A trout jumped high in midstream and the sunlight flashed on its body. 'You must forget,' said Monsieur Biotte, 'all the nonsense about musk and ambergris and the testicular secretions of the civet cat. We make our perfumes from chemicals these days. If I want a musky odour I will use ethylene sebacate. Phenylacetic acid will give me civet and benzaldehyde will provide the smell of almonds. No sir, I am no longer interested in mixing up chemicals to make pretty smells.'

For some minutes his nose had been running slightly, wetting the black hairs in his nostrils. He noticed it and produced a handkerchief and gave it a blow and a wipe. 'What I intend to do,' he said, 'is to produce a perfume which will have the same electrifying effect upon a man as the scent of a bitch in heat has upon a dog! One whiff and that'll be it! The man will lose all control. He'll rip off his pants and ravish the lady on the spot!'

'We could have some fun with that,' I said.

'We could rule the world!' he cried.

'Yes, but you told me just now that smell has nothing to do with the sexual appetite of the human male.'

'It doesn't,' he said. 'But it used to. I have evidence that in the period of the post-glacial drift, when primitive man was far more closely related to the ape than he is now, he still retained the ape-like characteristic of jumping on any right-smelling female he ran across. And later, in the Palaeolithic and Neolithic periods, he continued to become sexually animated by smell, but to a lesser and lesser degree. By the time the higher civilizations had come along in Egypt and China around 10,000 B.C., evolution had played its part and had completely suppressed man's ability to be stimulated sexually by smell. Am I boring you?'

'Not at all.
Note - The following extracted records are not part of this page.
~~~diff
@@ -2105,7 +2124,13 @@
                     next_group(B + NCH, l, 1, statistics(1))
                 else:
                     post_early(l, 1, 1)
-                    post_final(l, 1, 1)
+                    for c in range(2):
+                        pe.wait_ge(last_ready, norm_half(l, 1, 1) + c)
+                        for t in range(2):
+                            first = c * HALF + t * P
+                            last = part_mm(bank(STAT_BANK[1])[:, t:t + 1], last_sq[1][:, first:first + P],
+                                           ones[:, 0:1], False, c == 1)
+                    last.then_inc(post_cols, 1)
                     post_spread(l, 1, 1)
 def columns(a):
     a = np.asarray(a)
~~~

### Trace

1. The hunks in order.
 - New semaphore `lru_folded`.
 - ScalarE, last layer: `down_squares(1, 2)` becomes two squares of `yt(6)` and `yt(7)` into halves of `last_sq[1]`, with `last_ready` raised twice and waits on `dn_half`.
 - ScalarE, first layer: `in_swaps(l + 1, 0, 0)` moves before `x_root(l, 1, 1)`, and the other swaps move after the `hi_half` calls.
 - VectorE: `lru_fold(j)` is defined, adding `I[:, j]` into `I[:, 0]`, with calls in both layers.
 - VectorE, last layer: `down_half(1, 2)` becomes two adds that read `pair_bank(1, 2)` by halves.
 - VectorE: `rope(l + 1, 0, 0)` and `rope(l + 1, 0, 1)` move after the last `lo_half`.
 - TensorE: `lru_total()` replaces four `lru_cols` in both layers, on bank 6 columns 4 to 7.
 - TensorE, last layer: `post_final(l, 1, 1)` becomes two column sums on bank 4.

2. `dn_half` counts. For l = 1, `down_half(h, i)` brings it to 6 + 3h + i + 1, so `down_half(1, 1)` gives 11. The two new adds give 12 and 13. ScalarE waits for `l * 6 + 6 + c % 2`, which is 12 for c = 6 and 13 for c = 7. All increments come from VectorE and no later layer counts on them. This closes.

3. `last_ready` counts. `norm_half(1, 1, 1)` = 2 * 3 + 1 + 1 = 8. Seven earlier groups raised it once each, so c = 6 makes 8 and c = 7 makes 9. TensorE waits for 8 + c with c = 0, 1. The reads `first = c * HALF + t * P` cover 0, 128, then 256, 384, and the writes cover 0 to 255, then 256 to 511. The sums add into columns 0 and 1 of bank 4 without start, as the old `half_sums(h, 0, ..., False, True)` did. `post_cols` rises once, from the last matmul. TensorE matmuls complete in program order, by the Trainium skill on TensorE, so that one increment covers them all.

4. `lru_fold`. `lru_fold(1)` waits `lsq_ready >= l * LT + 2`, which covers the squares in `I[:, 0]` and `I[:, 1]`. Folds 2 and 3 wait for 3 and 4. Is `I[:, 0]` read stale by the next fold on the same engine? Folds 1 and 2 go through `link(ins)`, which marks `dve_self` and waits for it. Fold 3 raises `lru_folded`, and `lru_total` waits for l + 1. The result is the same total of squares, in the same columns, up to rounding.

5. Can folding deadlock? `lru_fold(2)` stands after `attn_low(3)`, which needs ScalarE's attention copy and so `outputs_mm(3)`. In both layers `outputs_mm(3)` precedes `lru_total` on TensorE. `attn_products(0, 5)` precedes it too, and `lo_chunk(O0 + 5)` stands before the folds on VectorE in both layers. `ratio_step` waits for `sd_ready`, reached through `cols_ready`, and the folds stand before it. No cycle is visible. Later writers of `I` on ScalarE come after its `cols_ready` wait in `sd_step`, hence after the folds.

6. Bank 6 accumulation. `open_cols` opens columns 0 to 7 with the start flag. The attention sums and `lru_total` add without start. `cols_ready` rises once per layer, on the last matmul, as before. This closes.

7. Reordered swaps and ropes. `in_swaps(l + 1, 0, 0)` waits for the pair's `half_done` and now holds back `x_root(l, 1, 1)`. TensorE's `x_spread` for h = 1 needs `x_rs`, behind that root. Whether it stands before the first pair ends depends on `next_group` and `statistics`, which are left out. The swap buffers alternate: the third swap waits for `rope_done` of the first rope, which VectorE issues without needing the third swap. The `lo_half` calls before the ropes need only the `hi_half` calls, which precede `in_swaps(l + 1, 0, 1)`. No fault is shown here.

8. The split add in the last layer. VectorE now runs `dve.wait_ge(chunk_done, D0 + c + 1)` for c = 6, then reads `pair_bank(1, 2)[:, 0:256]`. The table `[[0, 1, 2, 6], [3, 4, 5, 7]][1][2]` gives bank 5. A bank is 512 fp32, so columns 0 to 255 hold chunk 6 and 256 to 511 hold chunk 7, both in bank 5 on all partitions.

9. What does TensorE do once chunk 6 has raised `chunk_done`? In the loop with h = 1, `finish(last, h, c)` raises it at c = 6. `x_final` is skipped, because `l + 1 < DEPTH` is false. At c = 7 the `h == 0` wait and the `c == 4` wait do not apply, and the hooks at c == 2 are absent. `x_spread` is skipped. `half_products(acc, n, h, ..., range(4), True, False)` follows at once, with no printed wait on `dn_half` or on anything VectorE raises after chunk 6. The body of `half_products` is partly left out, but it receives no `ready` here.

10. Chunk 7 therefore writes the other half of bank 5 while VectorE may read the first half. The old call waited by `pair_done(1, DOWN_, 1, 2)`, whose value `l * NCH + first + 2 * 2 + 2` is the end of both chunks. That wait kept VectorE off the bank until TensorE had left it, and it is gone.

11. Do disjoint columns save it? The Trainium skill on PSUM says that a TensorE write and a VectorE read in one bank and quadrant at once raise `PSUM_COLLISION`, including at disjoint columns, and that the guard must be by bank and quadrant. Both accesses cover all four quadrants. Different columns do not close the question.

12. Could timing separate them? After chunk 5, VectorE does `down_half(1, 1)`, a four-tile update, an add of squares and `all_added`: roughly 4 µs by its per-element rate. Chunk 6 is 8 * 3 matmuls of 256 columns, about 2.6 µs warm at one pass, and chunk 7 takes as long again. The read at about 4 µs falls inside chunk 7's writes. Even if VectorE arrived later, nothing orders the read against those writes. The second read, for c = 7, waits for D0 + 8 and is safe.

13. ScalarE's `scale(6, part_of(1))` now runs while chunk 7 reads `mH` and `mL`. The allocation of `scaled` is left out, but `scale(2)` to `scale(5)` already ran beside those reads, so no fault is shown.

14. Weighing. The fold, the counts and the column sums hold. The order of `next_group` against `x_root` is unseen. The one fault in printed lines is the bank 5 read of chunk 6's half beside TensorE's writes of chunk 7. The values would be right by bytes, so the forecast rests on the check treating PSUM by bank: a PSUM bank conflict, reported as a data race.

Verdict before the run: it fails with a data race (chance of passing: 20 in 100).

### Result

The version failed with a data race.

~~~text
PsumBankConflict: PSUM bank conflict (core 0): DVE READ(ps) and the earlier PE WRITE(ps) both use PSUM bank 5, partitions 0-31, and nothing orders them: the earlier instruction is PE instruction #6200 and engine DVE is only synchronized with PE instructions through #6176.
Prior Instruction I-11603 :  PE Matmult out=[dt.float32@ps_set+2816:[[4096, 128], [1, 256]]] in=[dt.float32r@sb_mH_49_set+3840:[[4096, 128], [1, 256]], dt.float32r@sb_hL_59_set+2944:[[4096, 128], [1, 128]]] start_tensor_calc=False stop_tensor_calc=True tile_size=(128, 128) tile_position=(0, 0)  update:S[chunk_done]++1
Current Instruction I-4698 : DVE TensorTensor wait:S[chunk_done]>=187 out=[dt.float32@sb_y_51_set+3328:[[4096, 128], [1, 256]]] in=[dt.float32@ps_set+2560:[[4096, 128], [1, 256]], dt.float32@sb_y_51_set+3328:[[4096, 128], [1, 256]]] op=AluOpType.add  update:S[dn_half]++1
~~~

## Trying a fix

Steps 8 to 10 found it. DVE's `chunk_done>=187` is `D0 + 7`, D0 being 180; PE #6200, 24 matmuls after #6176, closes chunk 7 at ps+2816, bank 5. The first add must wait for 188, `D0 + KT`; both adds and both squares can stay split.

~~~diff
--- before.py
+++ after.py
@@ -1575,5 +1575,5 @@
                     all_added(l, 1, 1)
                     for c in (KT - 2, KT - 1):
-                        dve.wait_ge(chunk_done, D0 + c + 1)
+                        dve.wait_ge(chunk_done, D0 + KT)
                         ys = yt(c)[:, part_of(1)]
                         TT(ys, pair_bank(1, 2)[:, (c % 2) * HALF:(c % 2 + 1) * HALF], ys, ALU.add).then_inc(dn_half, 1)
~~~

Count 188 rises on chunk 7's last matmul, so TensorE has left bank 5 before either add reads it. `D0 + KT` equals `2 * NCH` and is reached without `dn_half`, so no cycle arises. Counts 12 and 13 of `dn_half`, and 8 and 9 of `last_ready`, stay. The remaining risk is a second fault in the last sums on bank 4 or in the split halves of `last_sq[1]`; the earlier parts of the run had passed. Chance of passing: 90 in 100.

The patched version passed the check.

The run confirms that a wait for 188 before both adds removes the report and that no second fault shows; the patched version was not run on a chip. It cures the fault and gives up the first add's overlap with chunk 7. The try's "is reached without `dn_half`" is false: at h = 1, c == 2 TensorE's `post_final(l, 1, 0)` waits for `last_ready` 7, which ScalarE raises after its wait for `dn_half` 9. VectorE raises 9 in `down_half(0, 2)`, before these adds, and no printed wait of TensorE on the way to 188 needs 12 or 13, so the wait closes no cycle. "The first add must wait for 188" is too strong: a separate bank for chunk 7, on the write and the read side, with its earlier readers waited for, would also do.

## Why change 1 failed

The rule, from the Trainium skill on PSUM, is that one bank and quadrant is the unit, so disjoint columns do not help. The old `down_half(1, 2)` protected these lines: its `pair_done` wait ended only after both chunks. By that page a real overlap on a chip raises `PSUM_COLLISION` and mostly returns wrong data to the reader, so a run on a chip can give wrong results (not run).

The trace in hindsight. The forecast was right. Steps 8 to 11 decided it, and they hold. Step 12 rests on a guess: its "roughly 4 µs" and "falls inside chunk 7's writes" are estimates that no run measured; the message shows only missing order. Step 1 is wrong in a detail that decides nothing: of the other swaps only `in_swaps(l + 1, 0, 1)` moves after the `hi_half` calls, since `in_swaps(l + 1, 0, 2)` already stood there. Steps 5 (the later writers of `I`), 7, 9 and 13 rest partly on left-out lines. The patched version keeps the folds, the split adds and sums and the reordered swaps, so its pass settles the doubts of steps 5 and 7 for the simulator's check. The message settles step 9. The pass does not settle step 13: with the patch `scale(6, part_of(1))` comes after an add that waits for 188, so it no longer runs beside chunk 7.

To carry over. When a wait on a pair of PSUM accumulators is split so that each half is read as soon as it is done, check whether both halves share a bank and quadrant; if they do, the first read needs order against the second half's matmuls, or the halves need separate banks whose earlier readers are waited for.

But tell me, does that mean an actual physical change has taken place in man's smelling apparatus?'

'Absolutely not,' he said, 'otherwise there'd be nothing we could do about it. The little mechanism that enabled our ancestors to smell these subtle odours is still there. I happen to know it is. Listen, you've seen how some people can make their ears move a tiny bit?'

'I can do it myself,' I said, doing it.

'You see,' he said, 'the ear-moving muscle is still there. It's a leftover from the time when man used to be able to cock his ears forward for better hearing, like a dog. He lost that ability over a hundred thousand years ago, but the muscle remains. And the same applies to our smelling apparatus. The mechanism for smelling those secret smells is still there, but we have lost the ability to use it.'

'How can you be so certain it's still there?' I asked.

'Do you know how our smelling system works?' he said.